Source records
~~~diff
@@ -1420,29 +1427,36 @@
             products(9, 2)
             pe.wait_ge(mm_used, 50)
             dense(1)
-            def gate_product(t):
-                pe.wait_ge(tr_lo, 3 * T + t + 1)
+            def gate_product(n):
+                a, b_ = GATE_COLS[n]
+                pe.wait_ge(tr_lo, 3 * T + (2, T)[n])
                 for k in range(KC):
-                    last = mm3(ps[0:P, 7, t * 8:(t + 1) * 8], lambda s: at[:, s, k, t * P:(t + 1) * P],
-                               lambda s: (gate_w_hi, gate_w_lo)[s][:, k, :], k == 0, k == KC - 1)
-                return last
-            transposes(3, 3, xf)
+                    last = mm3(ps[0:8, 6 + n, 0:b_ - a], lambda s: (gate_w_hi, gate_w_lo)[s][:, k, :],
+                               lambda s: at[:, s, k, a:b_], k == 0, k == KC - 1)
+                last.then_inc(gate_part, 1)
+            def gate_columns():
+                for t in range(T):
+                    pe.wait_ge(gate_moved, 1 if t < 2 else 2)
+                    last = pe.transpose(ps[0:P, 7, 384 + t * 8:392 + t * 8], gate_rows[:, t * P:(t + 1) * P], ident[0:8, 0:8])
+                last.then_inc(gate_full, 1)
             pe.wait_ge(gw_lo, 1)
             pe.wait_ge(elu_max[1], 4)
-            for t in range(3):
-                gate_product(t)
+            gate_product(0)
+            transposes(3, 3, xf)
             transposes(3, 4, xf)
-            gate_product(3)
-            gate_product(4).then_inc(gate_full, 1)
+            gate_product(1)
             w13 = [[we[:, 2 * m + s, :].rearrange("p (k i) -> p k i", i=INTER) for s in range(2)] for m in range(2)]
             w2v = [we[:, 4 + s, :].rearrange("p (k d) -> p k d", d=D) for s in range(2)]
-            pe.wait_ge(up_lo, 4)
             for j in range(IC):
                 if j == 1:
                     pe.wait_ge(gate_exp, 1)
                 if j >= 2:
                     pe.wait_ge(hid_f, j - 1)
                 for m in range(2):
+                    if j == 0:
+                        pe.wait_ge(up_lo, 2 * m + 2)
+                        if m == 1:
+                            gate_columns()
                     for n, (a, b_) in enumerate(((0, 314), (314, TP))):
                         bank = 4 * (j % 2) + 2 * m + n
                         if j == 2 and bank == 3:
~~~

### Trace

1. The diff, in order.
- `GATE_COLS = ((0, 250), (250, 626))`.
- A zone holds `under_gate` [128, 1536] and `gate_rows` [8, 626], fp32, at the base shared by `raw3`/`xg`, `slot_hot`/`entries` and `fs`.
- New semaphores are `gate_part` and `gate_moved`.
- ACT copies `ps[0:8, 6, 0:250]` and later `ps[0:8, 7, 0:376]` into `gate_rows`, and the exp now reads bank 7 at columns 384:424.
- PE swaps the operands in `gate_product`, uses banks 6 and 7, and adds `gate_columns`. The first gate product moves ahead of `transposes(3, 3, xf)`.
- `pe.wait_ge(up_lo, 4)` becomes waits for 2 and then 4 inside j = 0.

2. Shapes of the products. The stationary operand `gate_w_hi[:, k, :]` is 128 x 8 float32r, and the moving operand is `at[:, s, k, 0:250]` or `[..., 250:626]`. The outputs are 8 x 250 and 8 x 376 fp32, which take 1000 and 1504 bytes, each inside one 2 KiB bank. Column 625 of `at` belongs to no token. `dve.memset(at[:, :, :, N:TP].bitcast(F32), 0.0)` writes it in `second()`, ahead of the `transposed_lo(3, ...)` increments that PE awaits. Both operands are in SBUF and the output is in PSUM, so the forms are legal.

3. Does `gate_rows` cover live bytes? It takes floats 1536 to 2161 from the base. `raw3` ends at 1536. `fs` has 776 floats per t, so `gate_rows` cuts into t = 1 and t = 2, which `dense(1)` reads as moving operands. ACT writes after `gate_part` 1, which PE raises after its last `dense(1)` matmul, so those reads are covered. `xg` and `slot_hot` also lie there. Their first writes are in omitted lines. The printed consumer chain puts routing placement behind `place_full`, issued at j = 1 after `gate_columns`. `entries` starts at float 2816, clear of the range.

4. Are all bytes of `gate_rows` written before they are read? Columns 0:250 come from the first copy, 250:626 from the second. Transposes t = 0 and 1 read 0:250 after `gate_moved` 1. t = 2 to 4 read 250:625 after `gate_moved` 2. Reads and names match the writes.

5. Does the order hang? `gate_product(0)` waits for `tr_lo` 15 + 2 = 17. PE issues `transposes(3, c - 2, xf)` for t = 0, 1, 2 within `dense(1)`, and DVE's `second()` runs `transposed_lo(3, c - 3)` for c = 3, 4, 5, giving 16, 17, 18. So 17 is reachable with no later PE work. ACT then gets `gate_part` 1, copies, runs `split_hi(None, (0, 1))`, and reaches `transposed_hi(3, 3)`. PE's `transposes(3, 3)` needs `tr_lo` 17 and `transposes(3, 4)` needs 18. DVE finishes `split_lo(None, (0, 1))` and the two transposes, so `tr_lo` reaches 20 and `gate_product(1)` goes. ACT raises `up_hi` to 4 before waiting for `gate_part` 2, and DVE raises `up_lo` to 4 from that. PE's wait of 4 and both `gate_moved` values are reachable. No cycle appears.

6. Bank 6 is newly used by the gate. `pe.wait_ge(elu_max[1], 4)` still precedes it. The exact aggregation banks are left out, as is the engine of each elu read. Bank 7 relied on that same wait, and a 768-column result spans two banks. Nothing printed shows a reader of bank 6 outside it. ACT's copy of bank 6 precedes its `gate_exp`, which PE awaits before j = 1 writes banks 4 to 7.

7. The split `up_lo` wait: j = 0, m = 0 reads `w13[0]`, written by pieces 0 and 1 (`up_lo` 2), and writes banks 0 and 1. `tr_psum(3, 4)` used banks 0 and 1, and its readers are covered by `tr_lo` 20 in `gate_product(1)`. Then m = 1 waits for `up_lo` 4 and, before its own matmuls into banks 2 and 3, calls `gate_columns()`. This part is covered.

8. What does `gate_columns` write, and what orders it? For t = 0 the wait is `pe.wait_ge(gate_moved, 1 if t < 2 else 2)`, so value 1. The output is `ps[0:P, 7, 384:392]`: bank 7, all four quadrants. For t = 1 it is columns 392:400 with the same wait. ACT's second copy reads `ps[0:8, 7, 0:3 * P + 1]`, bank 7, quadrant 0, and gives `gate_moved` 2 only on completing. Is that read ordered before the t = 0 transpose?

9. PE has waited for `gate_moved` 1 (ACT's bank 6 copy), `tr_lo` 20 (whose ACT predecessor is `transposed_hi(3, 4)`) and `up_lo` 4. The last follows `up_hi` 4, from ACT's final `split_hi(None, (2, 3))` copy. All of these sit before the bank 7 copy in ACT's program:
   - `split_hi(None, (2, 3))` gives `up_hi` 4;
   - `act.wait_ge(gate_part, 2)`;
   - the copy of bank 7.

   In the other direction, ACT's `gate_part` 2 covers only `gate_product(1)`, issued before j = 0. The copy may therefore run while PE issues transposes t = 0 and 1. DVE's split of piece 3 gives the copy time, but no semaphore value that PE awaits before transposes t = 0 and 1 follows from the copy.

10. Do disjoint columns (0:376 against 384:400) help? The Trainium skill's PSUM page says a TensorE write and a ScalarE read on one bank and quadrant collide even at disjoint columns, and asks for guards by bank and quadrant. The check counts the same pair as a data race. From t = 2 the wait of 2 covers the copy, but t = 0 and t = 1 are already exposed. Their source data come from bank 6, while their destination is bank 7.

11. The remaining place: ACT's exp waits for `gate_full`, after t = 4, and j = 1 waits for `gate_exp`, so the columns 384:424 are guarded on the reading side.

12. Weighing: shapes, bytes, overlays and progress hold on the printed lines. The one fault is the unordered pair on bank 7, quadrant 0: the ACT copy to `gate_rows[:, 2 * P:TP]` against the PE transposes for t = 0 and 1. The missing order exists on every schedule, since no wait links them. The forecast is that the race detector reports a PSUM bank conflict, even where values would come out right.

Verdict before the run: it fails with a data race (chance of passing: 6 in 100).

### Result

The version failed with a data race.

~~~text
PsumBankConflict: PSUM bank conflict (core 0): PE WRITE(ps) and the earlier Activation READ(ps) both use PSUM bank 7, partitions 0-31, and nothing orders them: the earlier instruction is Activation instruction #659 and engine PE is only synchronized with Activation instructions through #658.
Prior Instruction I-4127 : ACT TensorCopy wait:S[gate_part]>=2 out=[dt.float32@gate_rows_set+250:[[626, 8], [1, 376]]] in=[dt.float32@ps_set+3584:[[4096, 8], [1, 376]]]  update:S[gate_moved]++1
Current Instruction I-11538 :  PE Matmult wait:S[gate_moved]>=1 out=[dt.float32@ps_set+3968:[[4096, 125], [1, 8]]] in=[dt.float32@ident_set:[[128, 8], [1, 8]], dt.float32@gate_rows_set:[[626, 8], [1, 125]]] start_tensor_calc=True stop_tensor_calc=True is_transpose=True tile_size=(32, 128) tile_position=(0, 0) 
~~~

BRIEF — Your answer must be one number: how many lines of the entries hold the string "pair".

ANSWER TO THIS EXERCISE — 2